For someone his critics say is a compulsive liar, Mr. Trump has been remarkably true to his word. Especially compared with his predecessor, he doesn’t moralize. It’s classic Trump to be openly exasperated by the Group of 7’s hand-wringing hypocrisy. Unlike almost every other democratic leader, Mr. Trump doesn’t try to placate critics. He knows it’s more important to get things done than to be loved.
The holder of the world’s most significant office should always be taken seriously. Erratic and ill-disciplined though Mr. Trump often seems, there’s little doubt that he is proving a consequential president. On the evidence so far, when he says something, he means it—and when he says something consistently, it will happen.
He said he’d cut taxes and regulation. He did, and the American economy is at its strongest in at least a decade. He said he’d pull out of the Paris climate-change agreement and he did, to the usual obloquy but no discernible environmental damage. He said he’d scrap the Iranian deal, and he did. If Tehran gets nuclear weapons, at least it won’t be with American connivance. He said he’d move the U.S. Embassy to Jerusalem, and he did, without catastrophe. He said he’d boost defense spending. That’s happening too, and adversaries no longer think that they can cross American red lines with impunity.
In Mr. Trump’s first year, he acted on 64% of the policy ideas proposed in the Heritage Foundation’s “Mandate for Leadership” agenda—not bad compared with Ronald Reagan’s 49%.
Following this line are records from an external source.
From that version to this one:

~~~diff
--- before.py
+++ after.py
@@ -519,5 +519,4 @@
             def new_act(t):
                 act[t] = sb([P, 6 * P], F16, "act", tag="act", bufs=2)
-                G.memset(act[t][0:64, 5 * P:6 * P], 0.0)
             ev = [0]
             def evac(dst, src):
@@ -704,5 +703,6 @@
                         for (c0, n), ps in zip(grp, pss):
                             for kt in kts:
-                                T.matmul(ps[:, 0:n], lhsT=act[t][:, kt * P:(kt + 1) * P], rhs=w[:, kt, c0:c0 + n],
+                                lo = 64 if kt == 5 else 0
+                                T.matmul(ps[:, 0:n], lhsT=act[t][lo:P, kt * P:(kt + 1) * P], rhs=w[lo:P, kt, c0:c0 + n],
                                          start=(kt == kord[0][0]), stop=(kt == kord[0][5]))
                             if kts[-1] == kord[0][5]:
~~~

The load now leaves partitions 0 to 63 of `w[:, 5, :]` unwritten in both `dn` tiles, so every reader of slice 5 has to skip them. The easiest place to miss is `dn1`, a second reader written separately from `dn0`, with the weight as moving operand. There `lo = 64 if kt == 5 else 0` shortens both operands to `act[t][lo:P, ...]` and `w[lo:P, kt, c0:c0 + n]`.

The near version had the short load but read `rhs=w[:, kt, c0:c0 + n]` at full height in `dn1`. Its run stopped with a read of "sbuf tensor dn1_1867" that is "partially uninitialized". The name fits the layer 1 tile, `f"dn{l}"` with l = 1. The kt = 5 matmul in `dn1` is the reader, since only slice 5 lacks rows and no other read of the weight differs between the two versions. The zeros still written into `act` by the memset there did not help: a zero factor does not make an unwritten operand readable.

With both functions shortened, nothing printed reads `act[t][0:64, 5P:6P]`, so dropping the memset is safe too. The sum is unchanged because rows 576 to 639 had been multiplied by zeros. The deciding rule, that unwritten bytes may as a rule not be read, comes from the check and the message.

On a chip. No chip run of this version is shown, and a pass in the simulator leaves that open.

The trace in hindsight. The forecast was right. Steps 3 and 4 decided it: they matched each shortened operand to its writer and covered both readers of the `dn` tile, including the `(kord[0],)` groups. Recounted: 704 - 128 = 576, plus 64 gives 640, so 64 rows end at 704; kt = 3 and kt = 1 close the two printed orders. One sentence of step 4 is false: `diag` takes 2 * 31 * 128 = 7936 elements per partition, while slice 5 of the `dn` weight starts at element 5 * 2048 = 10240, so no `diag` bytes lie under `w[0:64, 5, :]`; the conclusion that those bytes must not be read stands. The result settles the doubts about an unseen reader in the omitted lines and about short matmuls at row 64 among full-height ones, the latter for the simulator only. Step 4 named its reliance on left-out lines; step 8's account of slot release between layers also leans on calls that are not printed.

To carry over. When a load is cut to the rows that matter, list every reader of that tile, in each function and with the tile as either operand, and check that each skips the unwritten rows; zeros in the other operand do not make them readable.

It’s a pity that he kept his promise to pull out of the Trans-Pacific Partnership. But his concerns about that deal shouldn’t be dismissed. In the short term, freer trade can be better for rich people in poor countries than for poor people in rich ones.
Mr. Trump thinks that the effect of freer trade has been to make America’s rivals stronger. But as the Harley-Davidson example shows, global supply chains mean that even “all-American products” are made all over the world. The consequence of taxing imports can be losing exports, too, as other countries retaliate. So far, though, Mr. Trump’s strong rhetoric and tough action haven’t triggered a full-scale trade war, but have forced other countries to address America’s concerns about technology theft and predatory pricing.
Then there’s the nuclear diplomacy with North Korea. Maybe a hitherto brutal dictator is looking for the survival strategy that Mr. Trump has offered. On the other hand, it could turn into a latter-day version of the Iran deal, in which pressure is eased on the basis of promises that are never fully kept, while leaving allies unsure of American support. That’s the trouble with one-on-one meetings. They may be good for building trust, but they’re bad for making decisions, because each participant has his own version of what was meant.
Still, whatever your judgment on Mr. Trump’s presidency so far, he has 2½ more years in the world’s biggest job and every chance of being re-elected. He is the reality we have to work with.
For Australia, Mr. Trump has so far been a good president. Despite his testy initial conversation with Prime Minister Malcolm Turnbull, he has honored the “very bad deal” that President Obama made to take boat people from Nauru and Manus Island to settle in the U.S.
Mr. Trump seems to appreciate that Australia is the only ally that has been with America, side by side, in every conflict since World War I. He has exempted our steel and aluminum from the tariffs slapped on many others. As a country that’s paid its dues, so to speak, on the American alliance, we have been treated with courtesy and respect. Still, that’s no grounds for complacency in dealing with a transactional president.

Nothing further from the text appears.